GitHub - Win32 Binaries - zlib licensed.
This should build with minimal fiddling on your favourite linux distro. I use Debian, but it only depends on X and zlib, so should be easy to build. It also loves clang. It's written in pure C99, at least that's what I tell the compiler.

### Going Deeper...

To all yee who explore the source code, fair warning, it's a hatchet job. With that in mind I hope it should make a kind of sense. The first thing you'll want to look at is the Makefile. convert and convertoct convert simple Wavefront OBJ files, as output by Blender, into a format suitable for throwing at a video card. Worth grabbing the win32 binaries for the included data file, it's not in the git repo.

### convert and polyview

convert turns the OBJ file into the format that polyview expects for a VBO. polyview loads the file into memory, tells OpenGL where it is in memory and how it's formatted, and runs a simple display loop. It's not terribly clever, but it does push all of the load onto the video card, leaving the CPU idle in my tests.

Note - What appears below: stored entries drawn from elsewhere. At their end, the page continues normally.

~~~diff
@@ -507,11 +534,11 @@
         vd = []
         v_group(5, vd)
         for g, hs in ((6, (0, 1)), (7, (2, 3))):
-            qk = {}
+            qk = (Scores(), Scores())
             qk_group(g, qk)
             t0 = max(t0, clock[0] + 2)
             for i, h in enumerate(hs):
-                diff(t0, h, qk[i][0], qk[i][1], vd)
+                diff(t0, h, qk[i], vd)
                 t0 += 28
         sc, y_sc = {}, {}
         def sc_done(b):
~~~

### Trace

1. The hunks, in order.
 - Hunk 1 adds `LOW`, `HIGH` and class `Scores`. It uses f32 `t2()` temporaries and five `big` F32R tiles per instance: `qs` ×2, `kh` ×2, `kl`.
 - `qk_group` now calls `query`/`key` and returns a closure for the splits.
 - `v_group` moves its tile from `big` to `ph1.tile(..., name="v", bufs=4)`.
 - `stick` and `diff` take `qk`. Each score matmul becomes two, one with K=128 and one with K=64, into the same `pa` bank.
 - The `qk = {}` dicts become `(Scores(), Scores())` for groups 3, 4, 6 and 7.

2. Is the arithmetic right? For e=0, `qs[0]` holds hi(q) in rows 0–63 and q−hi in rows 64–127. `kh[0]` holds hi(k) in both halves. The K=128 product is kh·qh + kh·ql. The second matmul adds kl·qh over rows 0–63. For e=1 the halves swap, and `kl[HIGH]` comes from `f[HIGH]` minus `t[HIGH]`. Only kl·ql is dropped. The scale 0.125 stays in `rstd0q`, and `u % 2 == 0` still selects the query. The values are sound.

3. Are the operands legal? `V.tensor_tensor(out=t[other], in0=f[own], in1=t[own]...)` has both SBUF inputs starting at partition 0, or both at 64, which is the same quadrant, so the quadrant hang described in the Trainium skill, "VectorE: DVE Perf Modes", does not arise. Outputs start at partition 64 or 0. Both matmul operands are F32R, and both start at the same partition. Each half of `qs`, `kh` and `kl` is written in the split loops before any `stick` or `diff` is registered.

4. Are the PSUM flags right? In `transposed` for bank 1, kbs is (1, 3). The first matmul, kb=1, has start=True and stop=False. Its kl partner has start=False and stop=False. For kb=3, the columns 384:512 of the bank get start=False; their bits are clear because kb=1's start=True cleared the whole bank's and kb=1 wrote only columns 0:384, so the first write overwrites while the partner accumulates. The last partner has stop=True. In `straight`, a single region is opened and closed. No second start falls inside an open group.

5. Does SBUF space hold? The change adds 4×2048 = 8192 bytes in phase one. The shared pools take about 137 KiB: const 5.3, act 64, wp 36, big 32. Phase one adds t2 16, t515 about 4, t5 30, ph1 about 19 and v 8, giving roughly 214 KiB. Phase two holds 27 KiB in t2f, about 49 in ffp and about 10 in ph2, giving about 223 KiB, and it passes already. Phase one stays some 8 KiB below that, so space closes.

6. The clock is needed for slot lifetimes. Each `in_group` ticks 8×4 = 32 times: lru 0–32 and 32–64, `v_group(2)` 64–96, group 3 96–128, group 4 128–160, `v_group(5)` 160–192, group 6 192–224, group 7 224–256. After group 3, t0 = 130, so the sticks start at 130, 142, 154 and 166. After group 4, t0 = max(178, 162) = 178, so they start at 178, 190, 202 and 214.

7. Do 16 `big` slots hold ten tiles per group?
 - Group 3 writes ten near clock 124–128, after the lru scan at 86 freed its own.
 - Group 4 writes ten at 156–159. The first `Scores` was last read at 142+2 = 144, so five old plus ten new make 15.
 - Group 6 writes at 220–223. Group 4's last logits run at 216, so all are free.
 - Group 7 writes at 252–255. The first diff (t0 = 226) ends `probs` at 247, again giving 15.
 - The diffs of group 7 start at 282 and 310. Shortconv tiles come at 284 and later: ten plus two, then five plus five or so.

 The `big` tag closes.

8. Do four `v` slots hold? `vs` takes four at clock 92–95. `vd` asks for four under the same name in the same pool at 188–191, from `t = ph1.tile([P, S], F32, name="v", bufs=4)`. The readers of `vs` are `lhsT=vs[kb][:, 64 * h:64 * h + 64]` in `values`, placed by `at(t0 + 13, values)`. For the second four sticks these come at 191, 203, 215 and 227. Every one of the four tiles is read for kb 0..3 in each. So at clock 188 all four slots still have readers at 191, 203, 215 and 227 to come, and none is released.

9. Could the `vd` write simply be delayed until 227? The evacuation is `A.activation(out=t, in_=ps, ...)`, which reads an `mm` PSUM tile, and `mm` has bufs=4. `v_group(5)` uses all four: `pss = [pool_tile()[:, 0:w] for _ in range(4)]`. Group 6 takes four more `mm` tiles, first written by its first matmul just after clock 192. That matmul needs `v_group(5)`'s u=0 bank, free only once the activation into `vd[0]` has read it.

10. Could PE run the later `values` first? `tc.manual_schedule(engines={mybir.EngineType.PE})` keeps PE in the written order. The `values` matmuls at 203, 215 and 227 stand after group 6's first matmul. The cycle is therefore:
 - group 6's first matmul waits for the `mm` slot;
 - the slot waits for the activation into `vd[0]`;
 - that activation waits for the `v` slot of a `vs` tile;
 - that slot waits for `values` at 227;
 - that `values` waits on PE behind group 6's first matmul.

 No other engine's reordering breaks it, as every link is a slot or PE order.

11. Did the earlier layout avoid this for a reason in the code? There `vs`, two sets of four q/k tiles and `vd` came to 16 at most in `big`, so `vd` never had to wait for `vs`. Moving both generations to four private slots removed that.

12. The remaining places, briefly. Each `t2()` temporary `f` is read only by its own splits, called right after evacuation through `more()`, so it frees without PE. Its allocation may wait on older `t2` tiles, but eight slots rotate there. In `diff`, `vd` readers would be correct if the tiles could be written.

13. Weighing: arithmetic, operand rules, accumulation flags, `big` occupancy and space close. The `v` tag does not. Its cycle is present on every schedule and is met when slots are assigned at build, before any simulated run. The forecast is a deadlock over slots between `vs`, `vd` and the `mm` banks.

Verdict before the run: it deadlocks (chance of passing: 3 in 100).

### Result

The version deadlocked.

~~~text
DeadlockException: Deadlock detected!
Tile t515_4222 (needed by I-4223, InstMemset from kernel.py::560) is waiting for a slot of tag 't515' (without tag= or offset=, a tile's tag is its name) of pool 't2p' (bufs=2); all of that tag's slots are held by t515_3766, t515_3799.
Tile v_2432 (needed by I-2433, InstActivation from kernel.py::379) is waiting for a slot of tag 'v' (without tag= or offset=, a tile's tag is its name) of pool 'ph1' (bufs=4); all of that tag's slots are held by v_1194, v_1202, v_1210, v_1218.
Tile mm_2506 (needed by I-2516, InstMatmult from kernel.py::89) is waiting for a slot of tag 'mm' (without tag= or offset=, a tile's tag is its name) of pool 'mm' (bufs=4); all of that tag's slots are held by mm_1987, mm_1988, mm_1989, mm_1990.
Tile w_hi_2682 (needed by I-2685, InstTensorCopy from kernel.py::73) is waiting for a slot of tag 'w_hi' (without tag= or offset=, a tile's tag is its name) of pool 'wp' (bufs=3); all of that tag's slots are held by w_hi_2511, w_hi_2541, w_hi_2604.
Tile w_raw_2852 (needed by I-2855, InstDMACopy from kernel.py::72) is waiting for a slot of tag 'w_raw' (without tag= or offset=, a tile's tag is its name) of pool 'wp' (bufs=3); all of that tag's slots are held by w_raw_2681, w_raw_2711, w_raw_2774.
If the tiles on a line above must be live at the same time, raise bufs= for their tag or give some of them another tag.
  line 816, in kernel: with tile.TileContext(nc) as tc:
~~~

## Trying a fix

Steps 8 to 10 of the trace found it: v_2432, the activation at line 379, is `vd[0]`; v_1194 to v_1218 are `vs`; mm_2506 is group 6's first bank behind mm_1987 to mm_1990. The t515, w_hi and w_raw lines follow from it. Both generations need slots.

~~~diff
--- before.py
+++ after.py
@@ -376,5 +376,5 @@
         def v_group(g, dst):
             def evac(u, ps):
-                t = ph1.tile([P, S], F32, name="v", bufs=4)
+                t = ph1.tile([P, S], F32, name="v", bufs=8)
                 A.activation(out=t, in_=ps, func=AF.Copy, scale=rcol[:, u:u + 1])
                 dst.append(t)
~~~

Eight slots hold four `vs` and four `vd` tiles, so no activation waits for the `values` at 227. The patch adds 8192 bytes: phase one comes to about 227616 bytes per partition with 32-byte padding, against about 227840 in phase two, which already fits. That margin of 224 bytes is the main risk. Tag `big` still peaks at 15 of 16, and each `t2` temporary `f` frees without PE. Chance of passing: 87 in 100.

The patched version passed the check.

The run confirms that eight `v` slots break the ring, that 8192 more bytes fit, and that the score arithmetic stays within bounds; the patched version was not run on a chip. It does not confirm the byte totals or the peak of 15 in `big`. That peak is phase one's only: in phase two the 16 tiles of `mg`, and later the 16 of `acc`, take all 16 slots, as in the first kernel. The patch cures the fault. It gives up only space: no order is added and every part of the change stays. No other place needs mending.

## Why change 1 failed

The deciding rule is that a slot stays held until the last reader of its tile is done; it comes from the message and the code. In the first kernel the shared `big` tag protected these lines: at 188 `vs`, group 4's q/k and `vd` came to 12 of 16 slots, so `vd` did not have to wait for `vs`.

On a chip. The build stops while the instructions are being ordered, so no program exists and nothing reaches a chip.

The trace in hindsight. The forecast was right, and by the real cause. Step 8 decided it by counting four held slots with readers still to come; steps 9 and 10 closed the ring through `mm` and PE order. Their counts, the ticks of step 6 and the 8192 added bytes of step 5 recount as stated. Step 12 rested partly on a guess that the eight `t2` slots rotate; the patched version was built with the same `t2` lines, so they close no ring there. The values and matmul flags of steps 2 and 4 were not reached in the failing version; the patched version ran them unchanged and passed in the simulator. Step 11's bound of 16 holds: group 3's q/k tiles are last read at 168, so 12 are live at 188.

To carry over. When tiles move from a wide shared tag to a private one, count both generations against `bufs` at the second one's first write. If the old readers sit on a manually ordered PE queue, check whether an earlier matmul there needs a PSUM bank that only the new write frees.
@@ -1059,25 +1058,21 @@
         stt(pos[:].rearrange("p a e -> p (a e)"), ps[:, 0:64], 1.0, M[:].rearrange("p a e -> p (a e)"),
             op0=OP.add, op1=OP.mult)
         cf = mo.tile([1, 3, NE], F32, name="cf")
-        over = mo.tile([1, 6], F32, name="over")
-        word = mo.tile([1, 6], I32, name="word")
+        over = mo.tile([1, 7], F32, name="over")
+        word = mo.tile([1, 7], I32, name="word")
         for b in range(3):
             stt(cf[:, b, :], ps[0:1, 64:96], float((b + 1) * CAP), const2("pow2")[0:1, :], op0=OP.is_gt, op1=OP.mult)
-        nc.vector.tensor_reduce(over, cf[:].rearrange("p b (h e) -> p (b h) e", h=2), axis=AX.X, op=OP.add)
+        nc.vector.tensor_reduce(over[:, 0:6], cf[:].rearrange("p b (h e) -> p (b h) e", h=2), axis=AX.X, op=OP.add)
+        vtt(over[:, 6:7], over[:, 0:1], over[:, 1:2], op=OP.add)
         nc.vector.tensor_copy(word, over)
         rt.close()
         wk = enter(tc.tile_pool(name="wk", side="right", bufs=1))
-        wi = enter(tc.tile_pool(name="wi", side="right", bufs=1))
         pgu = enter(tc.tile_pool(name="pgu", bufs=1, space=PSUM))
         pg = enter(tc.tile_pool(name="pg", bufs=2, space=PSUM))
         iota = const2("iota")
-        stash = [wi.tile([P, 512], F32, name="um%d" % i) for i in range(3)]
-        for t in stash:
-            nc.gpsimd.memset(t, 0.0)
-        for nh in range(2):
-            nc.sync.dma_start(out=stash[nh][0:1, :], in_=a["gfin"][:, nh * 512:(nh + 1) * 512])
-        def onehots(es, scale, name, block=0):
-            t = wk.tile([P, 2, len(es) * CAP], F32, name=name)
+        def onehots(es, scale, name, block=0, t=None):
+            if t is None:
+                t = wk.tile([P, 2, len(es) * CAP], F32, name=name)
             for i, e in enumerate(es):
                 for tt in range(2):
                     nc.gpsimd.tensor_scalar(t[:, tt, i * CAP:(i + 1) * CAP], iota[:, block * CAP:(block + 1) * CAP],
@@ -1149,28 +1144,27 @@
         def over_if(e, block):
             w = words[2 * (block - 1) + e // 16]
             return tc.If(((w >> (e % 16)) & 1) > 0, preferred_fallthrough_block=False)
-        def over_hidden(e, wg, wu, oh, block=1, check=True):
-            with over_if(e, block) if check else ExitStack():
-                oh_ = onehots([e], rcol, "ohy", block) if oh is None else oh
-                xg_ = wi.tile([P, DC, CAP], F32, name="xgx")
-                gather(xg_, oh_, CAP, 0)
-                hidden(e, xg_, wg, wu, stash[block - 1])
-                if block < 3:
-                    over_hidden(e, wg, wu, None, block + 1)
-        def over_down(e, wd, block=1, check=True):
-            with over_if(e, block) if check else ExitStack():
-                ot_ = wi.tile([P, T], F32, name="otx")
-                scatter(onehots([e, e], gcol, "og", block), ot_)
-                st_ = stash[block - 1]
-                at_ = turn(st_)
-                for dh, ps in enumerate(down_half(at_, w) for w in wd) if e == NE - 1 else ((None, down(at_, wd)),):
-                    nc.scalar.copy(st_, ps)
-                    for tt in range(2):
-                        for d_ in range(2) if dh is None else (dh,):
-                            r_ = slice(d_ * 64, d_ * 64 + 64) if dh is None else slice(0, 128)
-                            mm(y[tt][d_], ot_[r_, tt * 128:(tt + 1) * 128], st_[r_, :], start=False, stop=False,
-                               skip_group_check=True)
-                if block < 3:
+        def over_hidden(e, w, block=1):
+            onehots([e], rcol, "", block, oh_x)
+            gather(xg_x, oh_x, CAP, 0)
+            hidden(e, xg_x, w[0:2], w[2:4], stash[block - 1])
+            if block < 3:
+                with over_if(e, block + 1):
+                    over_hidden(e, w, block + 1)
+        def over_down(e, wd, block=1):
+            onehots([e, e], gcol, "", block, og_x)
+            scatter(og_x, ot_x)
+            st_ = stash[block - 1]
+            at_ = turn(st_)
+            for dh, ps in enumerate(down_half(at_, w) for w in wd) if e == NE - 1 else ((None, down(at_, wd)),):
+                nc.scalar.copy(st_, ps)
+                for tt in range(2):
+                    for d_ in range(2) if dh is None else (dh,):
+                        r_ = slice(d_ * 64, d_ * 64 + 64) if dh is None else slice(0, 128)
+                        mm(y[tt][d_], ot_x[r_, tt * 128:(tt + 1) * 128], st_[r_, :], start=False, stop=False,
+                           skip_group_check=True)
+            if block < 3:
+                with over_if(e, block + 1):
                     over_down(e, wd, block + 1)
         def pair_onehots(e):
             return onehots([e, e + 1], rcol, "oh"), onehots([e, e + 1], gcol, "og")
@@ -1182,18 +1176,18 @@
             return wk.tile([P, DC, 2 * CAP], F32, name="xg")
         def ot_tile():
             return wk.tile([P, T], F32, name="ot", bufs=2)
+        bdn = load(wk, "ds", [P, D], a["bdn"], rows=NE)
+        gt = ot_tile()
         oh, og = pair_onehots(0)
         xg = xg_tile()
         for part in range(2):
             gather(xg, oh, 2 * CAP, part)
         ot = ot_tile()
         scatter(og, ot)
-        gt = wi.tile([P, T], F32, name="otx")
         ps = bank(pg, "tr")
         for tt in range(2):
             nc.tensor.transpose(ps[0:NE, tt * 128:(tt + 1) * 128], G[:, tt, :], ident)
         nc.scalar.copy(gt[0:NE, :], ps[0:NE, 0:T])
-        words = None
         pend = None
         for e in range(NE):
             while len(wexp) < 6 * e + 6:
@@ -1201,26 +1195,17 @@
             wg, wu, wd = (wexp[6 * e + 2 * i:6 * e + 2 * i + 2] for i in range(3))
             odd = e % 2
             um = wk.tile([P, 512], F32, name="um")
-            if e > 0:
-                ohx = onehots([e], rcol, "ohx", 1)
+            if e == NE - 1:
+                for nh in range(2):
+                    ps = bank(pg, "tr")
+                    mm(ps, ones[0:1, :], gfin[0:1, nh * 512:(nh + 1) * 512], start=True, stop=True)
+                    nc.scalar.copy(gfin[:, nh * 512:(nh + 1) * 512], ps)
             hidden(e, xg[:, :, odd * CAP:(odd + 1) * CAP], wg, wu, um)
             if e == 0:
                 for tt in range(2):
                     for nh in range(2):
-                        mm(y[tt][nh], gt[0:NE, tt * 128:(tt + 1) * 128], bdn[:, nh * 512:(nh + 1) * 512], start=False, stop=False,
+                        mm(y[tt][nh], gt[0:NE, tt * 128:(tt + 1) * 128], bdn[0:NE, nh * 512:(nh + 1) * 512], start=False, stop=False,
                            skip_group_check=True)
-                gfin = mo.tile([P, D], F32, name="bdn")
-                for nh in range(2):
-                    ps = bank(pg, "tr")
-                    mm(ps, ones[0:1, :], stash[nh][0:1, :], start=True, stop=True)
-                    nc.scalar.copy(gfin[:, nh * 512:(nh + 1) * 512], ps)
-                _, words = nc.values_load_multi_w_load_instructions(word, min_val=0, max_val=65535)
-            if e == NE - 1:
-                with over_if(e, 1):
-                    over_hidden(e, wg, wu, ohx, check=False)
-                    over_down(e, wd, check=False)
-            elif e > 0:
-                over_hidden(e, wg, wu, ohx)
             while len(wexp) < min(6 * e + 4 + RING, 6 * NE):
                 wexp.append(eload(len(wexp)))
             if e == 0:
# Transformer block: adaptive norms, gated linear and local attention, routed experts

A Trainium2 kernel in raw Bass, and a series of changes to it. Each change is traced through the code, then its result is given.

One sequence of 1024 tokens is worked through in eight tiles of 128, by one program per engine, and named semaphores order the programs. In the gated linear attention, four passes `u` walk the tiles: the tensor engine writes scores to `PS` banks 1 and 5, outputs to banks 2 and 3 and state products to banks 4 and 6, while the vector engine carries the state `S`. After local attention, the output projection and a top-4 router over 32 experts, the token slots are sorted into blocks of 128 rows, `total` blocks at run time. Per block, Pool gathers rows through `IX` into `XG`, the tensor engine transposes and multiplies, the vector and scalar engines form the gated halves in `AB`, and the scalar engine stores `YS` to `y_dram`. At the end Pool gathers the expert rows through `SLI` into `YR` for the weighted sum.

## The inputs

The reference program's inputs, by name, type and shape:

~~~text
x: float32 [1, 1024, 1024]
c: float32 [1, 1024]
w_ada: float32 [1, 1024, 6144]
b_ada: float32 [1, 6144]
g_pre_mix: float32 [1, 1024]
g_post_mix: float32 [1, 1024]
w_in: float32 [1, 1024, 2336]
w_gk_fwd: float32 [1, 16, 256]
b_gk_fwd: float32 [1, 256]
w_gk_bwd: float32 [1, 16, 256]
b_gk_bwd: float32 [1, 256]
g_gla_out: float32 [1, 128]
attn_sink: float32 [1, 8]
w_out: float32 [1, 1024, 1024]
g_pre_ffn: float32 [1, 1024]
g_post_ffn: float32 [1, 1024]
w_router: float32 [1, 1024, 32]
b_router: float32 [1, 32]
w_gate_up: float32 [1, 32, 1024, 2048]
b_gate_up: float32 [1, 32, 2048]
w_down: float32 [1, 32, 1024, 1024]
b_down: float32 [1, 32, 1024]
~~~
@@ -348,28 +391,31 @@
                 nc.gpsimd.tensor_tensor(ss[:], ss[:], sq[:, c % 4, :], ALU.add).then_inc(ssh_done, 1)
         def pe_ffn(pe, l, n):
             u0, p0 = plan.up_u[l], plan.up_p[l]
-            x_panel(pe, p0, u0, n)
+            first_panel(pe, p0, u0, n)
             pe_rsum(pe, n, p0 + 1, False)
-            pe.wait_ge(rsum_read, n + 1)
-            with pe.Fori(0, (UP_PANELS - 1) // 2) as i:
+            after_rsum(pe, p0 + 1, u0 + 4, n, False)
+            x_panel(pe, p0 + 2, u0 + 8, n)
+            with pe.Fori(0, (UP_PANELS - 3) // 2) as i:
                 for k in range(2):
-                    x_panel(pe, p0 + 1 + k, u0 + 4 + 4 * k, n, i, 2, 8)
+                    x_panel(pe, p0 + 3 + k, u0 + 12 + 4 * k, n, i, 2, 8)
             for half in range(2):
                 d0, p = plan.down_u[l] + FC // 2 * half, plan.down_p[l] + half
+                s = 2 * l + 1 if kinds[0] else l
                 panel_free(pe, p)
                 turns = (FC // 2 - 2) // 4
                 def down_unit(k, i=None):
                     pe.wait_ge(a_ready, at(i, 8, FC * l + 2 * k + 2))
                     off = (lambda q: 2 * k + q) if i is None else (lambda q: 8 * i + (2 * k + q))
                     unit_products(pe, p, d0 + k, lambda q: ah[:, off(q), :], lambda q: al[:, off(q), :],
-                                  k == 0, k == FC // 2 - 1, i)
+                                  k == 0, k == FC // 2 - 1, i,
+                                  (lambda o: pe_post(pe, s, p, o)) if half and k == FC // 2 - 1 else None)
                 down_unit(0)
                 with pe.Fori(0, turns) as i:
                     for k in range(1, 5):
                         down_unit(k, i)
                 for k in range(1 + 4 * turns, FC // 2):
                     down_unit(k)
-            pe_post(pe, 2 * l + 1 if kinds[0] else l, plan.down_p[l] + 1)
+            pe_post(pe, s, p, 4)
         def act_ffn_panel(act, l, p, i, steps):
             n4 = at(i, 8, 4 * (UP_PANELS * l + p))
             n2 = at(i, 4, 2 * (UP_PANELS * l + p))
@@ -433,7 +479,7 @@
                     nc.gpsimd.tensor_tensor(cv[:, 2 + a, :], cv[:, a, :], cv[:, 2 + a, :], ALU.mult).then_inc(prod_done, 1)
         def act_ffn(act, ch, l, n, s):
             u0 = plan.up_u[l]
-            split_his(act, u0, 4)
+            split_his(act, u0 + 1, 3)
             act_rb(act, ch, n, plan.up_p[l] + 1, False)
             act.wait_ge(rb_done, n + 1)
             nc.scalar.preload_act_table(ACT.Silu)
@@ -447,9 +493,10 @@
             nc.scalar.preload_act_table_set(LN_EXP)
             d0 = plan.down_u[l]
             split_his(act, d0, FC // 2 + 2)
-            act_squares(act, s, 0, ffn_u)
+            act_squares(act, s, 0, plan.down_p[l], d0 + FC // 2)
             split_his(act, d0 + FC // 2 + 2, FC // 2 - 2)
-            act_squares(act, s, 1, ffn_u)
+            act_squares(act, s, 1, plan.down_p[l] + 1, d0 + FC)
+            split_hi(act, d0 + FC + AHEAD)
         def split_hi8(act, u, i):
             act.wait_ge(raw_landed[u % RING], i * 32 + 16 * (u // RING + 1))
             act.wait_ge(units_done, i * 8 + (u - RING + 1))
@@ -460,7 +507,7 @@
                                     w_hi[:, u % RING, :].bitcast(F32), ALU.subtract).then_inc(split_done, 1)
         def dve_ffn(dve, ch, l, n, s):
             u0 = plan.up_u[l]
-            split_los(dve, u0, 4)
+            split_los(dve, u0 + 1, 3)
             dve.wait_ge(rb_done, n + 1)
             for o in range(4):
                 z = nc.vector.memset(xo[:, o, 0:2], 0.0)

### convertoct and octview

convertoct produces a Sparse Voxel Octtree by discarding the polygons of a mesh file produced by convert, and throwing the points (and their normals) into a buffer. Hatchet Job. So this will only work with models that have a uniform vertex density, mostly 3D scanned objects (like the dragon, and the bunny).

### The Data

A 1024^3 cube is big. That's out of the box we're talking about a Gigabyte of data if we're only using a single byte per voxel, but I'm using 4 floats. This means we don't have enough video memory. Well, it's sparse, which brings it down to 900Mb. The texture data is zipped up with zlib, which brings the data file down to a much more reasonable 17Mb. It's still extracting to 900Mb of RAM though. Due to ?!?!?, the current Nvidia drivers don't like me allocating 900Mb of texture memory on Windows 7, so the drivers convert it to 16bit floats, bringing it down to 450Mb, which it's quite happy with. This doesn't seem to affect performance in this instance, as I'm already abusing the video card in plenty of other ways. 64bit executables solve this problem, I've updated the binary and now it does allocate the full 900Mb.

### The Build System & Porting

The idea is win32.c and x11.c are "shivs", all platform dependant things are in there, they obey their respective OS's rules, and they toggle fullscreen when pressing F11. They call main_* functions in polyview.c or octview.c depending which one is linked. polyview.c has almost no intelligence at all, it's just a test mesh displayer. octview.c is marginally better, providing simple FPS controls, and handballing off to voxel.c. Making a osx.c shiv should be pretty easy, and I'm fairly sure I already have one laying around from an older project.

### voxel.c

This is where we find the initialisation, the texture block is decompressed with zlib, and loaded into a vanilla old OpenGL 3D floating point texture. The Node Pool is loaded into the format that Nvidia requires when you're planning on breaking the legs of the GLSL standard, like I am doing here. The main brains of the program is located in the fragment shader, which this file dutifully loads and compiles it ready for the GPU to use. The final text in this file is a few lines that update variables for the shader, such as the camera position, and then render a single flat polygon covering the whole screen. As all of the work is done in the fragment shader, it will be called once per pixel on the screen (unless you're using antialiasing, then this will run horribly slow, and at no visual benefit at all, this rendering method is aliasing free to begin with). OpenGL experts will marvel at how primitively I'm drawing the quad, and possibly be driven to self harm. Pressing the R key will reload the shader from disk, useful for debugging.

### render.frag

To understand this code you'll really have to read Cyril Crassin's PhD, which can be found here. The quick version is that for each pixel it traces a path through the Sparse Voxel Octtree that was built by convertoct. There's nothing more complicated than that going on, so there's currently no point comparing it to Gigavoxels. Also it does it in GLSL, as opposed to a real GPU compute language, so mine is an amusing abuse of GPU power, at best. For now...

## Tuesday, November 20, 2012

### Voxel Rendering Update

Here's the current progress with simple diffuse lighting. Viewing on the higher resolutions will reveal that I've still got some edge cases to go, quite literally. I think I've got some divide by zero's hiding in the block stepping code, which is why you can see the edges of the voxel blocks. While the video is recorded at 30fps, while I was capturing the video it was running at never less than 40fps, most of the time holding the constant 60fps my old LCD permits. At 1920x1200, 8 bits per colour channel. This is on a GTX680, and I'm feeling rather chuffed that not only this runs smoothly, but that it runs smoothly while recording HD video too :-)